From time to time, I also hear comments like, “We’re an older congregation.” Well, yes, there may be some truth to that. Gosh, we’ve been around for over 150 years! Many of you have spent many decades here. Like almost every other Presbyterian congregation I know, we have a lot of gray-topped people here. (I’m on my way towards becoming one of those myself!) But if we go about calling ourselves an “older congregation,” we run the risk of making that a self-fulfilling prophecy. If we think we’re an “older congregation,” then that’s what we will become. If, on the other hand, we consider ourselves “vibrant congregation filled with life and enthusiasm and activity and people of all sorts of different ages,” then that’s what we will become. Which attitude would be healthier for us to promote? Which attitude would be better for us to embody?

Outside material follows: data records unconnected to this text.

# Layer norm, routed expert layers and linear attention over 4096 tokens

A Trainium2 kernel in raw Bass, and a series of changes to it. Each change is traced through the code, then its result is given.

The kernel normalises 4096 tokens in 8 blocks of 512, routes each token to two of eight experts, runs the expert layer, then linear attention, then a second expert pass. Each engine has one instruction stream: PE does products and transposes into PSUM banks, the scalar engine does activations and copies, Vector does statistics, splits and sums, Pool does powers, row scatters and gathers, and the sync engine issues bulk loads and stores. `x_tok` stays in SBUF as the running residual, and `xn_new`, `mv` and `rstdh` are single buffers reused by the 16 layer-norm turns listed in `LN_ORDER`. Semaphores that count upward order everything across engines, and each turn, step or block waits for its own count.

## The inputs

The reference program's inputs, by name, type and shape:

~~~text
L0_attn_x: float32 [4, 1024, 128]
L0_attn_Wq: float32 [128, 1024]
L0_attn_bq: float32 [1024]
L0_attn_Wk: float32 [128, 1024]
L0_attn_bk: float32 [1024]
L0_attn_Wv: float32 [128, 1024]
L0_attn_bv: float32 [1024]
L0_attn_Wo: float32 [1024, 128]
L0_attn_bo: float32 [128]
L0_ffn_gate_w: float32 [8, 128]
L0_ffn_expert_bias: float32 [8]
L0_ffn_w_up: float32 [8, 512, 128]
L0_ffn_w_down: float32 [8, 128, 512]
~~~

We have some amazing youth here, filled with life and energy and questions and exuberance and joy and promise. Do you know them? Do you know their names? You should! There’s Andrew and Chelsea and Conor and Danielle and Hannah and Holly and Isabel and Jacob and Jacq and Joe and Jordan and Kate and Kaylin and Margaret and Mason and another Mason and Riley and Sam and Taylore and Zoe . . . and there are several others who aren’t (yet!) plugged into the group. (We’ll keep working on that!) They’re pretty amazing young people. They’re good kids. They’re the senior high youth of Mason First Presbyterian Church. They’re a gift and a blessing. They’re a treasure that God has given us. They’re not just the future of the church – they are part of the church, now. We’ve been entrusted with responsibility for shepherding these young people in the faith. We’ve been entrusted with helping them grow to become mature and responsible young adults. We’ve been entrusted with the responsibility for sharing the good news of the gospel with these wonderful young individuals.
What a joy. What a blessing. What an opportunity. What a
treasure.
Thank you, God. Thank you very, very much.